Pasukan Israel melakukan penggerebekan kantor jaringan berita satelit Al Jazeera di Tepi Barat yang diduduki Israel pada Minggu pagi, memerintahkan kantor tersebut untuk ditutup di tengah kampanye meluas oleh Israel yang menargetkan penyiar yang didanai Qatar tersebut saat meliput perang Israel-Hamas di Jalur Gaza.
Al Jazeera menyiarkan rekaman pasukan Israel secara langsung di saluran berbahasa Arabnya yang memerintahkan kantor tersebut ditutup selama 45 hari. Hal ini menyusul perintah luar biasa yang dikeluarkan pada bulan Juli yang melihat polisi Israel melakukan penggerebekan posisi siaran Al Jazeera di Yerusalem Timur, menyita peralatan di sana, mencegah siarannya di Israel, dan memblokir situs webnya.

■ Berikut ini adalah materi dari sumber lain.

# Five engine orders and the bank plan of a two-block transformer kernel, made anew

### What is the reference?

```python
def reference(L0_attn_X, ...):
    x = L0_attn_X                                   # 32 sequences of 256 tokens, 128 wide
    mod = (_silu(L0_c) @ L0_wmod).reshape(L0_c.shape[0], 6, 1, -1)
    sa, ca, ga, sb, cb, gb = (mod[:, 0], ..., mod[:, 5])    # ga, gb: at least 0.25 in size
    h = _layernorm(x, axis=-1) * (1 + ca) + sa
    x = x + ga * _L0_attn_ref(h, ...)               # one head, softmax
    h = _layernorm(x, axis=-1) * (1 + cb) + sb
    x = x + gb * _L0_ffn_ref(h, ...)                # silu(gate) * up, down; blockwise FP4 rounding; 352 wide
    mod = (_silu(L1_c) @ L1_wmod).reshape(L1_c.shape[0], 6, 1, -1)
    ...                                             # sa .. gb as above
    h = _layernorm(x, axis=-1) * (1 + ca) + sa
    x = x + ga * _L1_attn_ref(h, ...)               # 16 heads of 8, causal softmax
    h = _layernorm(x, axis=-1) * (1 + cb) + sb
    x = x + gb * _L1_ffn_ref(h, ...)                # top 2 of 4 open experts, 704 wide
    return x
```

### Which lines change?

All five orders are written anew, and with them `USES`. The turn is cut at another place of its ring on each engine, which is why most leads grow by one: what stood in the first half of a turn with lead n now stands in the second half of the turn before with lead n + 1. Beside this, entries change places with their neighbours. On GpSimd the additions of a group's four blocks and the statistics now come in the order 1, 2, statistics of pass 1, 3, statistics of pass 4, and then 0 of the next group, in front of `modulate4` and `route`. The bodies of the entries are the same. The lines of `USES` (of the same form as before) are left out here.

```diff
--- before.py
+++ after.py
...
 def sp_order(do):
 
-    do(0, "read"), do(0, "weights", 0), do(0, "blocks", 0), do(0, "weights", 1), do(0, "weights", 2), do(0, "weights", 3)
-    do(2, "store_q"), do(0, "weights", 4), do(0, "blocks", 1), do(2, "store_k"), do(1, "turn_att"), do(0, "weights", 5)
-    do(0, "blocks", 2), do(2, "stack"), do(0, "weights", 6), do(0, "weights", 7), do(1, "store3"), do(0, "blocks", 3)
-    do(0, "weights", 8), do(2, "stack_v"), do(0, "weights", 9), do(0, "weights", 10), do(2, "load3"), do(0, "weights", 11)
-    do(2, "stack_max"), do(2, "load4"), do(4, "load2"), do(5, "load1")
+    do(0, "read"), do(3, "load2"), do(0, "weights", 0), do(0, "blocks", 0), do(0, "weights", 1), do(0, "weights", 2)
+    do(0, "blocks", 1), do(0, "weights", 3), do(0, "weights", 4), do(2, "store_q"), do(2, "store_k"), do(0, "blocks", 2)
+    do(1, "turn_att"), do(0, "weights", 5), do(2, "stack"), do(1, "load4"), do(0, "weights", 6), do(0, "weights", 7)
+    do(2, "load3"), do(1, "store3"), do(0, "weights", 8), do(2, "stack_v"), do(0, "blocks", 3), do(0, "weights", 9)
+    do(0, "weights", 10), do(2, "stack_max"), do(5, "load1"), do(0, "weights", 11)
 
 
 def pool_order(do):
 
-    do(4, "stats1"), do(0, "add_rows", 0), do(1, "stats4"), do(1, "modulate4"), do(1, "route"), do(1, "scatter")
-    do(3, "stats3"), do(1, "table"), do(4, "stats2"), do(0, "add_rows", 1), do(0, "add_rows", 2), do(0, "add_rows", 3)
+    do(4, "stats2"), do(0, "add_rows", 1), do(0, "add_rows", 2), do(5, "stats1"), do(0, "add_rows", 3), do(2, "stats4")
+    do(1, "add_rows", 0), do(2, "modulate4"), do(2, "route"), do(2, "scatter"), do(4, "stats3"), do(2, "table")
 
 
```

Langkah tersebut menandai kali pertama Israel pernah menutup stasiun berita asing yang beroperasi di negara tersebut. Namun, Al Jazeera terus beroperasi di Tepi Barat yang diduduki Israel dan di Jalur Gaza, wilayah yang diharapkan Palestina akan menjadi negara masa depan mereka.
Tidak ada pengakuan langsung dari pasukan Israel terkait penutupan tersebut. Militer Israel tidak segera merespons permintaan komentar dari The Associated Press. Al Jazeera mengecam langkah tersebut sambil terus menyiarkan secara langsung dari Amman di Yordania yang berdekatan.
Pasukan Israel memasuki kantor dan memberi tahu seorang reporter secara langsung di udara bahwa kantor tersebut akan ditutup selama 45 hari, mengatakan bahwa staf harus segera pergi. Jaringan tersebut kemudian menyiarkan apa yang tampaknya pasukan Israel merobek spanduk di sebuah balkon yang digunakan oleh kantor Al Jazeera. Al Jazeera mengatakan gambar yang tertera di spanduk tersebut adalah Shireen Abu Akleh, seorang jurnalis Palestina-Amerika yang ditembak mati oleh pasukan Israel pada Mei 2022.
Jaringan tersebut telah melaporkan perang Israel-Hamas tanpa henti sejak serangan lintas-piuk di Jalur Gaza dan telah menjaga siaran 24 jam di Jalur Gaza di tengah serangan darat Israel yang telah menewaskan dan melukai anggota stafnya.
Sambil menyertakan laporan di lapangan tentang korban perang, cabang Arabnya sering publikasikan pernyataan video Hamas dan kelompok militan regional lainnya secara kata demi kata.
Hal ini mengakibatkan klaim oleh pejabat Israel hingga Perdana Menteri Benjamin Netanyahu bahwa jaringan tersebut telah “mencederai keamanan Israel dan memprovokasi terhadap tentara.” Klaim tersebut telah dengan tegas dibantah oleh Al Jazeera, yang pendananya utama, Qatar, telah menjadi kunci dalam negosiasi antara Israel dan Hamas untuk mencapai gencatan senjata guna mengakhiri perang tersebut.